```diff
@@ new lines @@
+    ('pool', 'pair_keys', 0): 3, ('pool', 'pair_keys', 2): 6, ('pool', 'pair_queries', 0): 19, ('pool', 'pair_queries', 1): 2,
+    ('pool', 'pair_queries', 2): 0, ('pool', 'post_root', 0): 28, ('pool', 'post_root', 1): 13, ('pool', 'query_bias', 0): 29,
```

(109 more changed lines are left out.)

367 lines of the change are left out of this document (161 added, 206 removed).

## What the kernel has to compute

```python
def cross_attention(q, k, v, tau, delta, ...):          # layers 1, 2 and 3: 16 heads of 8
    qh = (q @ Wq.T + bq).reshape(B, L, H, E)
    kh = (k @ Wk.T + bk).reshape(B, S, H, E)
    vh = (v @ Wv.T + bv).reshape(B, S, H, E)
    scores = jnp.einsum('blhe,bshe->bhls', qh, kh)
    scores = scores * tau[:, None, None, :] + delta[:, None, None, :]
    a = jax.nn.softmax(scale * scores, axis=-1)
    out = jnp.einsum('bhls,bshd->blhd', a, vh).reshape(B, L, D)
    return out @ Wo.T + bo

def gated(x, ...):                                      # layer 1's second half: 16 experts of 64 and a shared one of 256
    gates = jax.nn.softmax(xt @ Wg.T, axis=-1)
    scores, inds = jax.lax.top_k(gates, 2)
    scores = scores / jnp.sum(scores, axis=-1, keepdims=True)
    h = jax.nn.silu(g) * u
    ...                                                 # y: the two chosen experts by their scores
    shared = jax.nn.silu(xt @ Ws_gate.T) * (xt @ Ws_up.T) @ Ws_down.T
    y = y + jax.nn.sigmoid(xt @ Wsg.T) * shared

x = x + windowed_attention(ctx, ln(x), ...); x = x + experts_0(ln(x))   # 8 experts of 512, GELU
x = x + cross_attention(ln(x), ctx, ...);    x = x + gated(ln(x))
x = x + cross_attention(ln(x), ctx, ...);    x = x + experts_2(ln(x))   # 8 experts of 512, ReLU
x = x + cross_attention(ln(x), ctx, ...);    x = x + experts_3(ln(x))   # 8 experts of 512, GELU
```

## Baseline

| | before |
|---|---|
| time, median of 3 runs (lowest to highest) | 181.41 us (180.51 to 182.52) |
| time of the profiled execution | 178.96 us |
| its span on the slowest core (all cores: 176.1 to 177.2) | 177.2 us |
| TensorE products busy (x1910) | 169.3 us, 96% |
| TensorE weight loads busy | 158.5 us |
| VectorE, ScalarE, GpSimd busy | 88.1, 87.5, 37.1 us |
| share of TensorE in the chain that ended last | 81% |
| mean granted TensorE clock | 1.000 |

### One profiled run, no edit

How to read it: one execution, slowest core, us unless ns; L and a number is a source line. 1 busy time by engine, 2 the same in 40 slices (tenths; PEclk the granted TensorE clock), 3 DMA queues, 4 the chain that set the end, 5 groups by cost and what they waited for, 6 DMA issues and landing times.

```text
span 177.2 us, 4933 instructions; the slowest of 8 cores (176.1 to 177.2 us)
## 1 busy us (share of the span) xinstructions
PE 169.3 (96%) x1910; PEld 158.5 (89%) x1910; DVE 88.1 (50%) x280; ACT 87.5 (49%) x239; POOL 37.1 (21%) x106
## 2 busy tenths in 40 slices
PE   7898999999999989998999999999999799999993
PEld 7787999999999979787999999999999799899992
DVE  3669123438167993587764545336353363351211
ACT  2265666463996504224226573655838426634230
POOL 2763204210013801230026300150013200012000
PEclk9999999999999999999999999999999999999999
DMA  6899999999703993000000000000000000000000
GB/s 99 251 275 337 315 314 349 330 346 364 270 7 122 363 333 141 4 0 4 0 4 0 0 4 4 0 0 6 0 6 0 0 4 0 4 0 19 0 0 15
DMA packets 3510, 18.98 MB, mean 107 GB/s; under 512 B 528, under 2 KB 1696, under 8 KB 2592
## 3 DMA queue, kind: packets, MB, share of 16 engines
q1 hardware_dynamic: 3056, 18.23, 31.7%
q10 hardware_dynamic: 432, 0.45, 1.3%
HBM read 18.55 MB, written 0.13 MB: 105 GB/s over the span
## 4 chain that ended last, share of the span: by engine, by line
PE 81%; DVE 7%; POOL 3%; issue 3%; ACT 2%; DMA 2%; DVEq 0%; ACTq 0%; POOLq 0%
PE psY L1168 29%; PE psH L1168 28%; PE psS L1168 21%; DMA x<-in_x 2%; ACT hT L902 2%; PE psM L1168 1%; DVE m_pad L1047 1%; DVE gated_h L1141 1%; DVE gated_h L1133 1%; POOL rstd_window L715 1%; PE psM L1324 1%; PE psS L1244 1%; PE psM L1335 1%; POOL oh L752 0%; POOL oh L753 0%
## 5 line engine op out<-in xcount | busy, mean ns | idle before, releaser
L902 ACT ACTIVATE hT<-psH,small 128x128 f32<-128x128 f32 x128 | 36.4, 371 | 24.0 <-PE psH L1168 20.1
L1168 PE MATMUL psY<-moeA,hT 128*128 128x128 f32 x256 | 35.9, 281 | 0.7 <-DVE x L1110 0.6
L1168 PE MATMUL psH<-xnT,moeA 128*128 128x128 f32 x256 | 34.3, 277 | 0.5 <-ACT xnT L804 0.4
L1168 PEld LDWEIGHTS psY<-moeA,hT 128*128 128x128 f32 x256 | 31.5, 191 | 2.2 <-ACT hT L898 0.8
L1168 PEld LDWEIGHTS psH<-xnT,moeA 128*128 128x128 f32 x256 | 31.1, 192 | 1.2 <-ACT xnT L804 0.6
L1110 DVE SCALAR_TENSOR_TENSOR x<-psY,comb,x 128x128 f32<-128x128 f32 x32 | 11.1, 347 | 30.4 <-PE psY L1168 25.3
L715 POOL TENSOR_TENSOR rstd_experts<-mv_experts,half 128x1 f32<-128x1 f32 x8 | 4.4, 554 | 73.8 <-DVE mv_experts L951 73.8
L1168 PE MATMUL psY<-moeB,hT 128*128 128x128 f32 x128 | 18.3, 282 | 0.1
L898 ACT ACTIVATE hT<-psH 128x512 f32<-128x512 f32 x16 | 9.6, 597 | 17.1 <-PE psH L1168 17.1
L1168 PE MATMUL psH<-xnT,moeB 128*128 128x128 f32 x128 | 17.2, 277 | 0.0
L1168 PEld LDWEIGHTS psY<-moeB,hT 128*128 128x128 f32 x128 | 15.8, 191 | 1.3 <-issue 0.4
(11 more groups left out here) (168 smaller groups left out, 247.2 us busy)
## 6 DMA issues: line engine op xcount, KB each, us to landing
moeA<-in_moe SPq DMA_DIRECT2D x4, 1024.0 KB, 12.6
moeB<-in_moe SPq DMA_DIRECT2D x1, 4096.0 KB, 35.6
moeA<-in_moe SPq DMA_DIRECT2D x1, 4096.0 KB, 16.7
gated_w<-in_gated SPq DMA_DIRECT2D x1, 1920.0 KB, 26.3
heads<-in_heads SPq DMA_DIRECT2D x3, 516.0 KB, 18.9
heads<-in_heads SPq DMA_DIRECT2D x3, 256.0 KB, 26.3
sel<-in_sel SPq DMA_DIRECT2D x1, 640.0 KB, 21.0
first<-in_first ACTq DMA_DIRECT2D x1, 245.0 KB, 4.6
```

######

■ What to do: Review the entries above and return every line where "softmax" appears.

■ Task response:
    a = jax.nn.softmax(scale * scores, axis=-1)
    gates = jax.nn.softmax(xt @ Wg.T, axis=-1)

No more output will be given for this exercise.